Since she started in June 2021, approximately 70 people have taken her up on her offer for a virtual sit-down—and only two of those individuals have opted not to get vaccinated after speaking with her. Gadir is a science communication pro, a vaccine whisperer. And we can all learn from her. You can also be a fly on the wall during her Zoom call with Allen, below. But first, how she got started…

“We can’t expect frontline workers to be the only ones talking about this.”

While Gadir may have a staggering success rate, she never anticipated spending her nights and weekends talking to strangers about lymph nodes and T-cells. But her life experiences and natural loquaciousness positioned her perfectly for this work. Born in London to Sudanese parents, Gadir spent her childhood surrounded by scientific chatter. Her mother is a professor of dentistry, her father works in agriculture, several other family members are doctors. The immune system has always fascinated Gadir, and she’s spent more than a decade researching how it works. Her doctoral work focused on Lupus; as a postdoctoral fellow, she studied food allergies at Boston Children’s Hospital.

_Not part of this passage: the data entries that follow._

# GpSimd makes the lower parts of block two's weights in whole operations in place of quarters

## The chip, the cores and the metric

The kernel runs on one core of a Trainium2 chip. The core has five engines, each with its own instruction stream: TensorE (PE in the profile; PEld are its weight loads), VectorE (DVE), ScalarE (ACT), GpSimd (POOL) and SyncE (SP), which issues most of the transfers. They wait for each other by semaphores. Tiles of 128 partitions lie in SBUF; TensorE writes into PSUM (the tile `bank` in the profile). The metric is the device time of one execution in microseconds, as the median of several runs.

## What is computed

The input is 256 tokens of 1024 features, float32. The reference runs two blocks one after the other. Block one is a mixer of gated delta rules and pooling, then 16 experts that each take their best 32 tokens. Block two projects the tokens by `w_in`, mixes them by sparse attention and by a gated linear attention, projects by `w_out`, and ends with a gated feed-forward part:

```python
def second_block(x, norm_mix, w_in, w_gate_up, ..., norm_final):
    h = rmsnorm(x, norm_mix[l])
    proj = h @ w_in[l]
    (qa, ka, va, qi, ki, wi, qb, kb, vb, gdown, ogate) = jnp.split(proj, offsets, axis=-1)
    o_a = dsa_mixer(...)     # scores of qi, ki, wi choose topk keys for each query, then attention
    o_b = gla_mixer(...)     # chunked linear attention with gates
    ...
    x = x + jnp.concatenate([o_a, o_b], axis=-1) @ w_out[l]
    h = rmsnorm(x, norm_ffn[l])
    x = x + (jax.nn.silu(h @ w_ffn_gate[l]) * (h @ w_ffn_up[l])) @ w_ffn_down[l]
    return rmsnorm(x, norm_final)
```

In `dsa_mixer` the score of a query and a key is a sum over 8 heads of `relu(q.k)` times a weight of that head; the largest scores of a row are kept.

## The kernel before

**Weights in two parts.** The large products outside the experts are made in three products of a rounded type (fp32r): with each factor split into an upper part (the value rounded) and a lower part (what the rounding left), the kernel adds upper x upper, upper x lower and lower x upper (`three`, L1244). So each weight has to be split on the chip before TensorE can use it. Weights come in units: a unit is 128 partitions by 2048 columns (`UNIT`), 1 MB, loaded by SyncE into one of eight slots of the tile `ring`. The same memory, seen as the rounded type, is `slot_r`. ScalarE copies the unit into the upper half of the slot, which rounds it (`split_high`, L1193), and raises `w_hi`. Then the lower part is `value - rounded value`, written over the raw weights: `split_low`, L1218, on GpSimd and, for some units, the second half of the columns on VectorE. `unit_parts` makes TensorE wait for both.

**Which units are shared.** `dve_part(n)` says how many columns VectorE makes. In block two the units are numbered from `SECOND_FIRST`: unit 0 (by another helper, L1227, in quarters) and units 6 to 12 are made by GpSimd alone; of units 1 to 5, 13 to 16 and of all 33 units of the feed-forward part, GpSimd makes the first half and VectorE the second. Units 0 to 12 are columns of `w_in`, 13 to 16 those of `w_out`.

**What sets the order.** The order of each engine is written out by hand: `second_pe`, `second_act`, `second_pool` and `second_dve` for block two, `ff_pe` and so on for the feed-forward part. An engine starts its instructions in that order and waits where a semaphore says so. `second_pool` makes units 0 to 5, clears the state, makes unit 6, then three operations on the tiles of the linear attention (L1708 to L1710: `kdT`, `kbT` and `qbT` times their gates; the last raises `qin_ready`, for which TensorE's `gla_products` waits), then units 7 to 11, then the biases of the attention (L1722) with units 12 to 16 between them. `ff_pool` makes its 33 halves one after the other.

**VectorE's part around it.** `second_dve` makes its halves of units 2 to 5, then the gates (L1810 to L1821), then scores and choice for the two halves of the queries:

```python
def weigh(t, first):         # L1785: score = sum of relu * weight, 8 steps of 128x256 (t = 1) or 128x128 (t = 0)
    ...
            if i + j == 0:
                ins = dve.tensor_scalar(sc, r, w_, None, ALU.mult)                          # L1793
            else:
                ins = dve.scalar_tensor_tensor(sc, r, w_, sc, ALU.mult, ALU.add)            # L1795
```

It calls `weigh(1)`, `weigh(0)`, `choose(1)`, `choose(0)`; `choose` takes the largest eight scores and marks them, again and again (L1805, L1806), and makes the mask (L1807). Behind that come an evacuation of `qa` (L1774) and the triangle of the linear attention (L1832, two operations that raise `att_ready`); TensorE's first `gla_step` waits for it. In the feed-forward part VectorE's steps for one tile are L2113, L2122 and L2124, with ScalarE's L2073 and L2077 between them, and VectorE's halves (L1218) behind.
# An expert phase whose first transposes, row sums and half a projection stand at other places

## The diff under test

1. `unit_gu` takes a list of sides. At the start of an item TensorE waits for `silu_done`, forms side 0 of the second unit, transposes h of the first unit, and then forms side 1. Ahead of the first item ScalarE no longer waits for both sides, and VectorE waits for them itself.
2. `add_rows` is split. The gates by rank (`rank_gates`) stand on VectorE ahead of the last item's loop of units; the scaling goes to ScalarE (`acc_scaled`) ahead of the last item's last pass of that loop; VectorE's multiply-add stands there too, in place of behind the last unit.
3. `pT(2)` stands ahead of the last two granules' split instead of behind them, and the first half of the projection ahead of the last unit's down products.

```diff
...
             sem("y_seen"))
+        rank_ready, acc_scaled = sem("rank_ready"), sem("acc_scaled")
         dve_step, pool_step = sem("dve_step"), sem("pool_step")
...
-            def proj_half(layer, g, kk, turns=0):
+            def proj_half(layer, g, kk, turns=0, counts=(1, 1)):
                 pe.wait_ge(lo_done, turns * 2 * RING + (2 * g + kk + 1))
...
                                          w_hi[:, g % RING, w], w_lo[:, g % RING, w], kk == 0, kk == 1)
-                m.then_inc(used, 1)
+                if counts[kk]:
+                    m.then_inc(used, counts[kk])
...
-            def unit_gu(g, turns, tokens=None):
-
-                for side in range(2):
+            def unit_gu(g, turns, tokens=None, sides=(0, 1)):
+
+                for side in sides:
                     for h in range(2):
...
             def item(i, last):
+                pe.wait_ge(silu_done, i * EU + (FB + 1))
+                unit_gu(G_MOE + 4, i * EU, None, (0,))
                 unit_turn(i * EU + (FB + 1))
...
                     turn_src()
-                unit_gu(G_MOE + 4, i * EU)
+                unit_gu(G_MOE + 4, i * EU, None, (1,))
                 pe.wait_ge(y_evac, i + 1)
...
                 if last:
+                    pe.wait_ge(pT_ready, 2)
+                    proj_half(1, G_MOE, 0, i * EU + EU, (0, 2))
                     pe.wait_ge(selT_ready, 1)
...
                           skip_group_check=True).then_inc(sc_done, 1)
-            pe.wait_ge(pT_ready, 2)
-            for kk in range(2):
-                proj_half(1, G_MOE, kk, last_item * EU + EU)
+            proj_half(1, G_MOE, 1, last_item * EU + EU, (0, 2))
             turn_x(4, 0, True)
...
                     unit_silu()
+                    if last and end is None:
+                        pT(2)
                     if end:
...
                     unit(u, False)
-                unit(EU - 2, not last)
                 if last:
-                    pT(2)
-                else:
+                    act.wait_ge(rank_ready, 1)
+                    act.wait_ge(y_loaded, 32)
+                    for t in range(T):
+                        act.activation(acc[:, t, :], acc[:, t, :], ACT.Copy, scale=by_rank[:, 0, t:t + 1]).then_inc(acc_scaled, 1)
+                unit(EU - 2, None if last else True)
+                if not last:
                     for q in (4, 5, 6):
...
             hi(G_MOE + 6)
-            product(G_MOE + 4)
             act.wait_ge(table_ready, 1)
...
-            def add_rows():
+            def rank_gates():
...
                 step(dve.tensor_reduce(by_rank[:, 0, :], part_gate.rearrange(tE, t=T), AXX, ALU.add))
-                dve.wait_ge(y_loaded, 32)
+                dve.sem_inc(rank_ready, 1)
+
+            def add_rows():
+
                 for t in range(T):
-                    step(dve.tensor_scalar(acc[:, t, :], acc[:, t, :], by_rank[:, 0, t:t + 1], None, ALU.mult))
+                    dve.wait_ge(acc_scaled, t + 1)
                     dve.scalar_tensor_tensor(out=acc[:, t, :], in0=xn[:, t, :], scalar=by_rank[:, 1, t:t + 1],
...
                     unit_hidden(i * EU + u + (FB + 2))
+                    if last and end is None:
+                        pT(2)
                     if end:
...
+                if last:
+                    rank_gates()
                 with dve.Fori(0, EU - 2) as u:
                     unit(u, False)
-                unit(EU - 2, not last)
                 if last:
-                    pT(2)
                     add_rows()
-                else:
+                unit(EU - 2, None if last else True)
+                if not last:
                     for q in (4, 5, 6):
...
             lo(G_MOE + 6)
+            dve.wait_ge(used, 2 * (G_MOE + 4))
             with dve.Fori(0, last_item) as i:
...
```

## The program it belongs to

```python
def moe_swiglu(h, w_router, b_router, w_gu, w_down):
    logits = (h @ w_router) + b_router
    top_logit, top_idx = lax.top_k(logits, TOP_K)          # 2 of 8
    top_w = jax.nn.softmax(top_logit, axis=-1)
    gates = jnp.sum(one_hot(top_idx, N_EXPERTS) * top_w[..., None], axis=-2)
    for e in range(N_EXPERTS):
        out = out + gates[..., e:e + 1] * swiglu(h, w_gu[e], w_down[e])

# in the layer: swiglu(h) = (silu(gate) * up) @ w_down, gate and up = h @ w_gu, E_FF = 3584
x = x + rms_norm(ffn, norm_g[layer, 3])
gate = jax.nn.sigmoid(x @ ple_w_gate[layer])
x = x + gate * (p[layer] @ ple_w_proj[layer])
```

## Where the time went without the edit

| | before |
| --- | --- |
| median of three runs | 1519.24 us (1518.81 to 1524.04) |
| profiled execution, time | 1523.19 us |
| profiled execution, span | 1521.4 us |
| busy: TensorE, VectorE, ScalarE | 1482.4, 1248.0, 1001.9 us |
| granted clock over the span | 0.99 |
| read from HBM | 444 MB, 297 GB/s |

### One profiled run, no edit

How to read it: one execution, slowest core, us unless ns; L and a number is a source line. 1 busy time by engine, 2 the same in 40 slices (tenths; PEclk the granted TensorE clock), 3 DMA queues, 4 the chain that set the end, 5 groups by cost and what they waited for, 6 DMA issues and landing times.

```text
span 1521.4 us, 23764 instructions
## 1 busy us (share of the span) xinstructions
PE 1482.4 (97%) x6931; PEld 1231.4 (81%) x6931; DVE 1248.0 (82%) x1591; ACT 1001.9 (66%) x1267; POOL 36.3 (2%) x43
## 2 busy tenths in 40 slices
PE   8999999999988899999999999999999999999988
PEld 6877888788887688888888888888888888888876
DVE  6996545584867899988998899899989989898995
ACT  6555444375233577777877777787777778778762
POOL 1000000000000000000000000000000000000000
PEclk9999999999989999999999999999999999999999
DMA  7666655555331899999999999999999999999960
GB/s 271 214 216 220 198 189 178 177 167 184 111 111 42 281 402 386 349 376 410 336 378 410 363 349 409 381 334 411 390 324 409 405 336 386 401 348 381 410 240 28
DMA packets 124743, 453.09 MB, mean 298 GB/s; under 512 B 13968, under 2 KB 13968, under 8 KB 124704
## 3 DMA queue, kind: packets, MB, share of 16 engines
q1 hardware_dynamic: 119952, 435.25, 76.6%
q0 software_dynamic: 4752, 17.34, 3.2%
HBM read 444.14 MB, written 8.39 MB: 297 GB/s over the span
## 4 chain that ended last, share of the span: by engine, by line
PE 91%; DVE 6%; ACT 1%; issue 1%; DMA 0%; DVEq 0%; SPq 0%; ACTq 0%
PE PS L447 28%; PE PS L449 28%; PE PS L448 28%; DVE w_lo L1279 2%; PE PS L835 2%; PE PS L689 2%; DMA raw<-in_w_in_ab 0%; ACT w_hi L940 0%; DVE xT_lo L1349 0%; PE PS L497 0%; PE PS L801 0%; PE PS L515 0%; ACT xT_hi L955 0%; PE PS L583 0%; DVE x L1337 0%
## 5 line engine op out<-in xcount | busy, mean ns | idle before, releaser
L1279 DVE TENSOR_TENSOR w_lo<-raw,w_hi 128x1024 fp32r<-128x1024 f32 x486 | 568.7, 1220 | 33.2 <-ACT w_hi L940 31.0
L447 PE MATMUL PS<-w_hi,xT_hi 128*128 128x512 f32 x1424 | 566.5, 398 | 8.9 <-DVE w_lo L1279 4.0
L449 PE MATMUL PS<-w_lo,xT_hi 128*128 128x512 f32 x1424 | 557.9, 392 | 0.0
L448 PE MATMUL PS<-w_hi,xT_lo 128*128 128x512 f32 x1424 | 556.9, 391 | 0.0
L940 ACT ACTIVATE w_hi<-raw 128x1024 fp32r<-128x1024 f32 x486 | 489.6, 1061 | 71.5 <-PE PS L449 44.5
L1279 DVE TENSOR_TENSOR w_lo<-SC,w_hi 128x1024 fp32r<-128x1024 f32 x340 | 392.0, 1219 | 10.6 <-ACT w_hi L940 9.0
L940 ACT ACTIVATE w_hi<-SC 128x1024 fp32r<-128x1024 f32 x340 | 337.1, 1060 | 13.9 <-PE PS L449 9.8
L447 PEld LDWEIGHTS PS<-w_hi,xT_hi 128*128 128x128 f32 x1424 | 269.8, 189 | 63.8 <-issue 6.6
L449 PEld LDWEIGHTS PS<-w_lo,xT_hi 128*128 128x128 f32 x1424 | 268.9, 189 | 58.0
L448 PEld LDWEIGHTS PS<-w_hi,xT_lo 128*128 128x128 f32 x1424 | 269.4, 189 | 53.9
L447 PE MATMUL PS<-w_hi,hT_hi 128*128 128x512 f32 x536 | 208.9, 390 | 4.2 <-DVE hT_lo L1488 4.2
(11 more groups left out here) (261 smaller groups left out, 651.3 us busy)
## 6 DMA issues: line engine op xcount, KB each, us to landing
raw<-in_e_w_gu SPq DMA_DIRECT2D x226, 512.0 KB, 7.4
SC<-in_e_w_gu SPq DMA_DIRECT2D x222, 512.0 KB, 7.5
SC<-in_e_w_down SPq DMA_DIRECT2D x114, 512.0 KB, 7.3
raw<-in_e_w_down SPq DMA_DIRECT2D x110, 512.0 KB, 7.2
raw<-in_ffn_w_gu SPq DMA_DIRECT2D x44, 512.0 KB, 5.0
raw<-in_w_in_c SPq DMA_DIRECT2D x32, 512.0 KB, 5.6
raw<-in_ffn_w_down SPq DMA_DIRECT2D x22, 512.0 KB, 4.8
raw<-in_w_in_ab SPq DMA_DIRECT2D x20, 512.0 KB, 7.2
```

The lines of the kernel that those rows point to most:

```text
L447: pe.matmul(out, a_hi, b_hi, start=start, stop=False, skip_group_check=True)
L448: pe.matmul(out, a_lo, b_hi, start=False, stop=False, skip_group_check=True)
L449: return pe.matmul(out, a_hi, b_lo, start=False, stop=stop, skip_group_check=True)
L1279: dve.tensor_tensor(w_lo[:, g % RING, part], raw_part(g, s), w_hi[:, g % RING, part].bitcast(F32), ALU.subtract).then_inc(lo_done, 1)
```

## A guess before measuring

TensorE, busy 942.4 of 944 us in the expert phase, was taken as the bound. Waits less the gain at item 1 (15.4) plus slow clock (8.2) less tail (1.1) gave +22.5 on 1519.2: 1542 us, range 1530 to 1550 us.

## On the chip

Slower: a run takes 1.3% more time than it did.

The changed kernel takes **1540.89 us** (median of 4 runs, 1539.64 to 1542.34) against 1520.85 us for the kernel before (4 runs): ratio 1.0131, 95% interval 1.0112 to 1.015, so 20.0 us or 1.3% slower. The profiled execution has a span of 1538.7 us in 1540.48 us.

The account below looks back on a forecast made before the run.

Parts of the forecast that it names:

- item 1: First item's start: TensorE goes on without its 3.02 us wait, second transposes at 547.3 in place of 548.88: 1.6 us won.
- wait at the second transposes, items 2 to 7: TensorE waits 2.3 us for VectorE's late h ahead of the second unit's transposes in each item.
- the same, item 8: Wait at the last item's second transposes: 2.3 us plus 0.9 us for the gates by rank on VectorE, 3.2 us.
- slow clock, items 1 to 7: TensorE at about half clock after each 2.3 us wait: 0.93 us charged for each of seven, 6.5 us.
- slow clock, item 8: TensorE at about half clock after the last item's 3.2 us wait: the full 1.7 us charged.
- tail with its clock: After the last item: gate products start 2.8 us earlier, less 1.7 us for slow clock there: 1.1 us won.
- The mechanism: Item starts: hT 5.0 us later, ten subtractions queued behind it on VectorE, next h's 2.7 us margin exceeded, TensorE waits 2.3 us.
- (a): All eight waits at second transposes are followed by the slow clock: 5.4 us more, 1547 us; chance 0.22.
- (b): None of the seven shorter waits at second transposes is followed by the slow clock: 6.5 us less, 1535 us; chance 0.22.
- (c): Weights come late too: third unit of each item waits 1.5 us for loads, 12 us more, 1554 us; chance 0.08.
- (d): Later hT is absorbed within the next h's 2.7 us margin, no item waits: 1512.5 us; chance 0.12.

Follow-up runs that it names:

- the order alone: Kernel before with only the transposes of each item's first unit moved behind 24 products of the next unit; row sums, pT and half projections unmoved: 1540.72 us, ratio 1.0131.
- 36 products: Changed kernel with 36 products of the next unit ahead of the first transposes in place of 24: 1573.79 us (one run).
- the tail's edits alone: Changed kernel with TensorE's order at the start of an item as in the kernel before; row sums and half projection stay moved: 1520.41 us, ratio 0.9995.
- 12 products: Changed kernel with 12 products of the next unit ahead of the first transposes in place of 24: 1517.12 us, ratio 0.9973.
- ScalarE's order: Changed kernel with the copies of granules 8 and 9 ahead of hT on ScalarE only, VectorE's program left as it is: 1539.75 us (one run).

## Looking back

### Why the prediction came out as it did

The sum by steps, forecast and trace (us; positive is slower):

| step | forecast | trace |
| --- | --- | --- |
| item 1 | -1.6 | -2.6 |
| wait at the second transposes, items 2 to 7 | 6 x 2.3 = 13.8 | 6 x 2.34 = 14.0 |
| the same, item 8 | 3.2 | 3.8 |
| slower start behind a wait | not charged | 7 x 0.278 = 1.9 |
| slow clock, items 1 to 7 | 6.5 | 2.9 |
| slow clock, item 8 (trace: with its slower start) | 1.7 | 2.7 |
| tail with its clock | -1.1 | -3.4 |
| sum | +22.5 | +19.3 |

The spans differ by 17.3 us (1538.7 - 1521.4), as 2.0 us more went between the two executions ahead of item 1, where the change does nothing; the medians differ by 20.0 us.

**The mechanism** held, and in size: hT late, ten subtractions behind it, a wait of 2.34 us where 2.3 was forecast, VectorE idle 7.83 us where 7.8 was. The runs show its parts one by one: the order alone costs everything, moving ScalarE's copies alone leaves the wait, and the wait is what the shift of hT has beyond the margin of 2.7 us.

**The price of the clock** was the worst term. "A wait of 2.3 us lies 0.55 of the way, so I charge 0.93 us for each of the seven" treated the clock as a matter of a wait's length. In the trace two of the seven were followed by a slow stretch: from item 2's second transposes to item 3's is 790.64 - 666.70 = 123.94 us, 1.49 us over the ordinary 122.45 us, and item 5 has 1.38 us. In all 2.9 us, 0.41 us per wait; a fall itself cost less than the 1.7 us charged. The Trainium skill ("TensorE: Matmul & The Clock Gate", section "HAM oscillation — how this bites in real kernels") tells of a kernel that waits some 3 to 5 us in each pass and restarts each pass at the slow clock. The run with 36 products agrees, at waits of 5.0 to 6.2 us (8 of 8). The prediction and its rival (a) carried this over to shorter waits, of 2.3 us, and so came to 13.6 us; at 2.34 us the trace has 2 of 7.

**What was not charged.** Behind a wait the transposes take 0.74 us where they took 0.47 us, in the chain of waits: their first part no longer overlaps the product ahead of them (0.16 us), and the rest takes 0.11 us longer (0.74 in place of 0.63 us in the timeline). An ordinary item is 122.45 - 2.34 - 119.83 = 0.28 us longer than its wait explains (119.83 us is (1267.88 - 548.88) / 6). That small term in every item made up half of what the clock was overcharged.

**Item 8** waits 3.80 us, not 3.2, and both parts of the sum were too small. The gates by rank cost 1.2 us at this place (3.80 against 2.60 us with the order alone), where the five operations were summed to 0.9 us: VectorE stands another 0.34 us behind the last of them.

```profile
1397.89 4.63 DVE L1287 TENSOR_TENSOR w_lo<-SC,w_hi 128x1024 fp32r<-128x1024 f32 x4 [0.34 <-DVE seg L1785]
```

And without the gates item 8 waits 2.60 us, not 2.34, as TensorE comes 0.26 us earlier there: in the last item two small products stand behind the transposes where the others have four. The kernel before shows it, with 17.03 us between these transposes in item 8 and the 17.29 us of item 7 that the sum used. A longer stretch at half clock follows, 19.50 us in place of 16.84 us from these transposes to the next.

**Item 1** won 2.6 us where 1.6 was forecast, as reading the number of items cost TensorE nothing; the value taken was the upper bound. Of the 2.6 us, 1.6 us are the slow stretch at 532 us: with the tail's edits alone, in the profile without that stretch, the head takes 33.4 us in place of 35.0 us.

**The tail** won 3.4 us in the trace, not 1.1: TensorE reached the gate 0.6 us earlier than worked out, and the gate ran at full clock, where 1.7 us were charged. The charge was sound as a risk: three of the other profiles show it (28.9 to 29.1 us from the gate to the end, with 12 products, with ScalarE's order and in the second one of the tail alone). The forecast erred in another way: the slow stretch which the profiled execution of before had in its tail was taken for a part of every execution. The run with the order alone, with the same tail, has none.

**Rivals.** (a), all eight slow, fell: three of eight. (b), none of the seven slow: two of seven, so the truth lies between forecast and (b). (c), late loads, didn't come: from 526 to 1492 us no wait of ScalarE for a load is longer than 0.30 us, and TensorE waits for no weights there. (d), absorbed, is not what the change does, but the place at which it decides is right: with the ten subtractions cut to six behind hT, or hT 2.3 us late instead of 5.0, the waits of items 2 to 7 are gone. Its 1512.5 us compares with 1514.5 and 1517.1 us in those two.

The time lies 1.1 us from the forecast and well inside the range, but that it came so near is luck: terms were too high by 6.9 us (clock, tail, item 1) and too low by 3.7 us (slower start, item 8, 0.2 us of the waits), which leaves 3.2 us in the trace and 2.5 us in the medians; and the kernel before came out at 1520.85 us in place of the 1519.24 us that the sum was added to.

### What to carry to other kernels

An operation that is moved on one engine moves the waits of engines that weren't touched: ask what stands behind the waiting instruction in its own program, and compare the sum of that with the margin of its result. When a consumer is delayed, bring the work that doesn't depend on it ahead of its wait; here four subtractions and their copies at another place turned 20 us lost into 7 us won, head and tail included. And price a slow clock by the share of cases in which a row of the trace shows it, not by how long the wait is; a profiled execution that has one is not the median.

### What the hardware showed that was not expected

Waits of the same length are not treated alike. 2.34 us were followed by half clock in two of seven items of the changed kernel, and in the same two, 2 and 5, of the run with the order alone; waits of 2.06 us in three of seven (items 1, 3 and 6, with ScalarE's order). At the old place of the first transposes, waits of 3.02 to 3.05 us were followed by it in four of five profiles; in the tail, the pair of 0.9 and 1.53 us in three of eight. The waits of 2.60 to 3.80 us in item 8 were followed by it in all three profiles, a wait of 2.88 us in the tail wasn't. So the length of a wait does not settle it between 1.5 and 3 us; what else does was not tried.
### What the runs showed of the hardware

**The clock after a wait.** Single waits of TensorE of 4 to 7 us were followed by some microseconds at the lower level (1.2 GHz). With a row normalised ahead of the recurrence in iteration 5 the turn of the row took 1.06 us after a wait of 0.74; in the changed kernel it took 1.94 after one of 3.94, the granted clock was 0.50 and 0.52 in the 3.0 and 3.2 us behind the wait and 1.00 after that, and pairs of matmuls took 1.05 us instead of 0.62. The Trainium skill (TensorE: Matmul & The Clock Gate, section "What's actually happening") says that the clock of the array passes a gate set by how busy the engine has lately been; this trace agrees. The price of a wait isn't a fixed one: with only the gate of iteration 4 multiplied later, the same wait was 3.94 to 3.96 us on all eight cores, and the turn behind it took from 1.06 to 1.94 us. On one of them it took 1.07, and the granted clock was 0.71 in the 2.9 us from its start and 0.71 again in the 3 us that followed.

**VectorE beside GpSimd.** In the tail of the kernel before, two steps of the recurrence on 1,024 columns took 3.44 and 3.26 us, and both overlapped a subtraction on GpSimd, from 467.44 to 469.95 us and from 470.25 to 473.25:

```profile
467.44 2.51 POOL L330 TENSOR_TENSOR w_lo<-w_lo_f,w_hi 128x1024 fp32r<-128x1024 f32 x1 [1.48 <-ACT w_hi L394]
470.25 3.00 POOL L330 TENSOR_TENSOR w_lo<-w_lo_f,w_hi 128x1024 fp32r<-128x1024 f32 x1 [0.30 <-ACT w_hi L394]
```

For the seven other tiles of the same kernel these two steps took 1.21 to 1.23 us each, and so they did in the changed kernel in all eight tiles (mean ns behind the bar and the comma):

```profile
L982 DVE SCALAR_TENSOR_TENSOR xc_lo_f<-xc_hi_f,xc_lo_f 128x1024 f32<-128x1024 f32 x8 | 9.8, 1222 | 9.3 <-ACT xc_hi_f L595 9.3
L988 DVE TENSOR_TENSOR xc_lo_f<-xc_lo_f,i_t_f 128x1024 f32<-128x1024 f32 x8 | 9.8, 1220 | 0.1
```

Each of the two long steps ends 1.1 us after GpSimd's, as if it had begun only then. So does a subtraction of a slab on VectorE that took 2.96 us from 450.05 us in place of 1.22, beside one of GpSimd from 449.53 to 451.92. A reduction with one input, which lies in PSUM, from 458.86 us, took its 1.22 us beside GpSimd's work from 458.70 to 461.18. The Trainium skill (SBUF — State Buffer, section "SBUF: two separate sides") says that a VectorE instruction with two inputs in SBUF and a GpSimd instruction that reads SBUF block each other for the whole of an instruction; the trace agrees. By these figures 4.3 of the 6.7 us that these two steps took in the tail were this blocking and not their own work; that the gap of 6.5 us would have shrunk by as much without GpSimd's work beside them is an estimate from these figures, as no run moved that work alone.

But it wasn’t until 2018 that Gadir discovered her passion for making complex science digestible for everyone. As director of research and development for Seed, a startup company focused on the microbiome, Gadir managed experiments and figured out how to communicate results in a consumer-friendly way. These days, when not conducting one-on-one Zoom calls, Gadir works for a biotech company studying cancer immunology.

Having devoted her adult life to understanding the mysteries of the immune system, it’s no surprise that, in the early days of the pandemic, Gadir was drawn to information about the novel coronavirus and possible vaccines. She found herself devouring each new COVID study as it came online. To help her friends and family make sense of the onslaught of COVID-related science suddenly flooding the internet, Gadir began posting to her private Instagram account peer-reviewed and preprint studies worth checking out.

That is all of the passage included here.